__DATASET__

※ ※ ※

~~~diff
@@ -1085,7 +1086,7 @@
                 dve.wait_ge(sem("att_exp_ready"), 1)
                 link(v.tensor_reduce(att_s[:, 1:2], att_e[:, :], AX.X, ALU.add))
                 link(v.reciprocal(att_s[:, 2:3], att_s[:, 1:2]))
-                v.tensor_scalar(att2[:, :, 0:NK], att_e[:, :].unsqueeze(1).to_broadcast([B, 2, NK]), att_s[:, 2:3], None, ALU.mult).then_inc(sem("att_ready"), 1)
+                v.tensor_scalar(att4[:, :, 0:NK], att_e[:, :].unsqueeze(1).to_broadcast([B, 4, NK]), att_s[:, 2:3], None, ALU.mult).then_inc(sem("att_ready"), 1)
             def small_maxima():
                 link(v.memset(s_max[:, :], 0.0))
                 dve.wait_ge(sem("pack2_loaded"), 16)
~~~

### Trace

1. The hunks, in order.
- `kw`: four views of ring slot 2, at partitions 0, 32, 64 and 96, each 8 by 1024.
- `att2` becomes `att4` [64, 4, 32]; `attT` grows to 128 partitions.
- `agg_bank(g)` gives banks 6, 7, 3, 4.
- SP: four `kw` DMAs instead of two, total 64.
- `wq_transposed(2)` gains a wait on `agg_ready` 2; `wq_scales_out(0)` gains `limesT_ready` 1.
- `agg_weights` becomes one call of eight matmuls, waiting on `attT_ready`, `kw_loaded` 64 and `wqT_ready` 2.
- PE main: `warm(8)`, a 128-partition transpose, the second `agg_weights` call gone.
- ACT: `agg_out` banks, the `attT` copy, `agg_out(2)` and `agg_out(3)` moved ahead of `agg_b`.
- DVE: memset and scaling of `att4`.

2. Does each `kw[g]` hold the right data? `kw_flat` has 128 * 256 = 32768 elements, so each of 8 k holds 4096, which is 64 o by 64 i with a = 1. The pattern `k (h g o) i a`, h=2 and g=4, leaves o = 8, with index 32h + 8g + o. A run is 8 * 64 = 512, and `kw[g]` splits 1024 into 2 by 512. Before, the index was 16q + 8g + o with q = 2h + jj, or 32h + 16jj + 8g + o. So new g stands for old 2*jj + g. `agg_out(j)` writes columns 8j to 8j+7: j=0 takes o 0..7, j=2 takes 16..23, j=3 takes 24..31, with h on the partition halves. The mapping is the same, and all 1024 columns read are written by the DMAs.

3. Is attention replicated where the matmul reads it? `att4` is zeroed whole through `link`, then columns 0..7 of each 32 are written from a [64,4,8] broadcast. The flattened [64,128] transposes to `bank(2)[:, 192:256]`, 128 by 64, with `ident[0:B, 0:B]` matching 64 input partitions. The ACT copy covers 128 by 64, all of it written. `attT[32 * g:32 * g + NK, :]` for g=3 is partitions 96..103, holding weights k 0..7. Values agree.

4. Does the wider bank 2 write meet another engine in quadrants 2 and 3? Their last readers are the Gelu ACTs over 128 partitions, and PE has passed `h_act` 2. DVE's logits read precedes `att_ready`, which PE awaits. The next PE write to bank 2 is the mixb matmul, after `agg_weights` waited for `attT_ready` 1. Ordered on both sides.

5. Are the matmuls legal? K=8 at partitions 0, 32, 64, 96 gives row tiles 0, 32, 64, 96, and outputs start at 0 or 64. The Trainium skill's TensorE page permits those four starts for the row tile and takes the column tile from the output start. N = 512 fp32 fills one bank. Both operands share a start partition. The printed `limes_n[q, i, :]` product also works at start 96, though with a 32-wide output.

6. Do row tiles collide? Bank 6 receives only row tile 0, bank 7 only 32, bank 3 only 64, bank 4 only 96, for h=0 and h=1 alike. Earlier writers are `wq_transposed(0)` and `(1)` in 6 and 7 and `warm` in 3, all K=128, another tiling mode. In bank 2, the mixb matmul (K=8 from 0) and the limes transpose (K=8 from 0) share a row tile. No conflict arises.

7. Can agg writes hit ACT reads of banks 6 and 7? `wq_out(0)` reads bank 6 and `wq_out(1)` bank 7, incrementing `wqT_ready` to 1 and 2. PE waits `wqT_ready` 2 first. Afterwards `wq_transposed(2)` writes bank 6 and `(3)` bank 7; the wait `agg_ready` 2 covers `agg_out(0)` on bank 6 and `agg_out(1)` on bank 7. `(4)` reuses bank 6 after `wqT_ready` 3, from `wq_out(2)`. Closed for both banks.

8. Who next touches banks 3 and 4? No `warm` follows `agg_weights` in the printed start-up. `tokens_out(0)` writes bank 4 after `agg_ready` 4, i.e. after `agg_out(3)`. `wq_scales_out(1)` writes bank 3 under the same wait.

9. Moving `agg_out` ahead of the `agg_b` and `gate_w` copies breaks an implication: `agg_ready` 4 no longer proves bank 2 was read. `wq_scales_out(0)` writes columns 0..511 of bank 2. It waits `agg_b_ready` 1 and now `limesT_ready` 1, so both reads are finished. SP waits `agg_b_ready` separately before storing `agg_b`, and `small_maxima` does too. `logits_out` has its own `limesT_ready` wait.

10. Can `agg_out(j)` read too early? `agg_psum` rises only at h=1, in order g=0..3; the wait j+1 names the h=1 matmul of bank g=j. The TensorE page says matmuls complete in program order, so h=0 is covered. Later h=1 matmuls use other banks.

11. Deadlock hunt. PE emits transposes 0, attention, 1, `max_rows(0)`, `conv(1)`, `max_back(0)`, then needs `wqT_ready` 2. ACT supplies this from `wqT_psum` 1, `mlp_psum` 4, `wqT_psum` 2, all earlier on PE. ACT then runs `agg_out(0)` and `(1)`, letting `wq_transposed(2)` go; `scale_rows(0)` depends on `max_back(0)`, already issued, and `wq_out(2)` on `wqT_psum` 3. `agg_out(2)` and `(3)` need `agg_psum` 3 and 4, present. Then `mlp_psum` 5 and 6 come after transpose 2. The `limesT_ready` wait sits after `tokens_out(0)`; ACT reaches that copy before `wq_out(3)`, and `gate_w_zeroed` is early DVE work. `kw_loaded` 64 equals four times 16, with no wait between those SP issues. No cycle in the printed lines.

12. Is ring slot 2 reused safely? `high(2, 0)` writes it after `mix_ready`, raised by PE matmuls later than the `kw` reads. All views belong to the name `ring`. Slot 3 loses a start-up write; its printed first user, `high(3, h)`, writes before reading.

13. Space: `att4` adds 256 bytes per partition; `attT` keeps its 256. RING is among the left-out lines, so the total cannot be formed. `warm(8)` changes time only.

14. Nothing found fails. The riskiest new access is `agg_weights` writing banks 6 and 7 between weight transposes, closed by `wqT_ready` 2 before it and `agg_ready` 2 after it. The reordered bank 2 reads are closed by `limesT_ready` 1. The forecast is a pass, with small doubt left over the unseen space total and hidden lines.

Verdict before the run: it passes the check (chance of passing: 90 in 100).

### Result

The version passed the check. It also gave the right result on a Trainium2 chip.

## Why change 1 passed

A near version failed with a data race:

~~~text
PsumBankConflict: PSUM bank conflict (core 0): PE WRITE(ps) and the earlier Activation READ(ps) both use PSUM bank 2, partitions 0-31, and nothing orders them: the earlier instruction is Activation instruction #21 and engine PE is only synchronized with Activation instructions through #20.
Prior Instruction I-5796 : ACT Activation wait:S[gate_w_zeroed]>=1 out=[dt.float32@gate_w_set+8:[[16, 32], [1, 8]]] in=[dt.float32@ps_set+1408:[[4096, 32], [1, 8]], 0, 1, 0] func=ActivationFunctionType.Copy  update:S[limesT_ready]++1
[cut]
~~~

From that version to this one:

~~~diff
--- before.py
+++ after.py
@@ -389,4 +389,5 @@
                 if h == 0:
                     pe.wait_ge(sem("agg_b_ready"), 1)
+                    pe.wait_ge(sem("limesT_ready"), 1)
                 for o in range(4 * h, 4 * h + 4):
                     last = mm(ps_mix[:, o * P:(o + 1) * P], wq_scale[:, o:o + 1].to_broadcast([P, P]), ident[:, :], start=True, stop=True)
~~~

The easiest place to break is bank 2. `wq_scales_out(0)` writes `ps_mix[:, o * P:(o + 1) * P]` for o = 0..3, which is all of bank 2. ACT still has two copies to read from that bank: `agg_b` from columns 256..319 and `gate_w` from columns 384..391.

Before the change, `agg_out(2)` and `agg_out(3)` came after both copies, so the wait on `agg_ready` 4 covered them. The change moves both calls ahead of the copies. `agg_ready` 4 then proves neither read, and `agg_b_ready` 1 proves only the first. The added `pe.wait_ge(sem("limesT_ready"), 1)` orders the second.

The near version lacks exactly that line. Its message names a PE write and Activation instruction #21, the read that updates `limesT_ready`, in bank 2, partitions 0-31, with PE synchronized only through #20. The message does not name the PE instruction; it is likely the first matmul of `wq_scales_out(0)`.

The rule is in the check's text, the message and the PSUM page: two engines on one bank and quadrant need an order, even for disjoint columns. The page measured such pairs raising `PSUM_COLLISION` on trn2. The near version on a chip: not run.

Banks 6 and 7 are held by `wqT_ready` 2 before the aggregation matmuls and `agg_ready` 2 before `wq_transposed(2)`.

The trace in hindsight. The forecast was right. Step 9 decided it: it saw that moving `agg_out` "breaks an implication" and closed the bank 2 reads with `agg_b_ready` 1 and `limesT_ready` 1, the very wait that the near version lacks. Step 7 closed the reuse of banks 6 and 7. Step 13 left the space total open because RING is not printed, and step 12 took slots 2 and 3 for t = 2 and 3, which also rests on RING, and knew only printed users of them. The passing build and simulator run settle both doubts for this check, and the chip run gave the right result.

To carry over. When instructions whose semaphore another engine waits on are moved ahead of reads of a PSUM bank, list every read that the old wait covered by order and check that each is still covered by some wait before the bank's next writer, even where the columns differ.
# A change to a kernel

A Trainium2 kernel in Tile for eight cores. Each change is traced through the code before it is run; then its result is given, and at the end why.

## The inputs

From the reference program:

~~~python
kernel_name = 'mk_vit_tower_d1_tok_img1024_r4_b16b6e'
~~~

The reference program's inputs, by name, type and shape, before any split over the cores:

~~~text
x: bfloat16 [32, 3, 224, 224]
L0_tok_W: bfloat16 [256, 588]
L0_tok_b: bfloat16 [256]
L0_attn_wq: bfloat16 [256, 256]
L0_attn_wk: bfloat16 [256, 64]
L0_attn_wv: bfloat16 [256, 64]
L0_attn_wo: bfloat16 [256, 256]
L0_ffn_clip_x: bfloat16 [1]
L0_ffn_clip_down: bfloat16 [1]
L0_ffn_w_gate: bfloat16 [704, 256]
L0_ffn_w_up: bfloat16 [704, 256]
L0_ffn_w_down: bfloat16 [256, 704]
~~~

※ ※ ※

__WHAT IS BEING ASKED__
Each line above holding the string "views" counts once; please report the total and nothing more.

__SOLUTION TO THIS EXERCISE__
2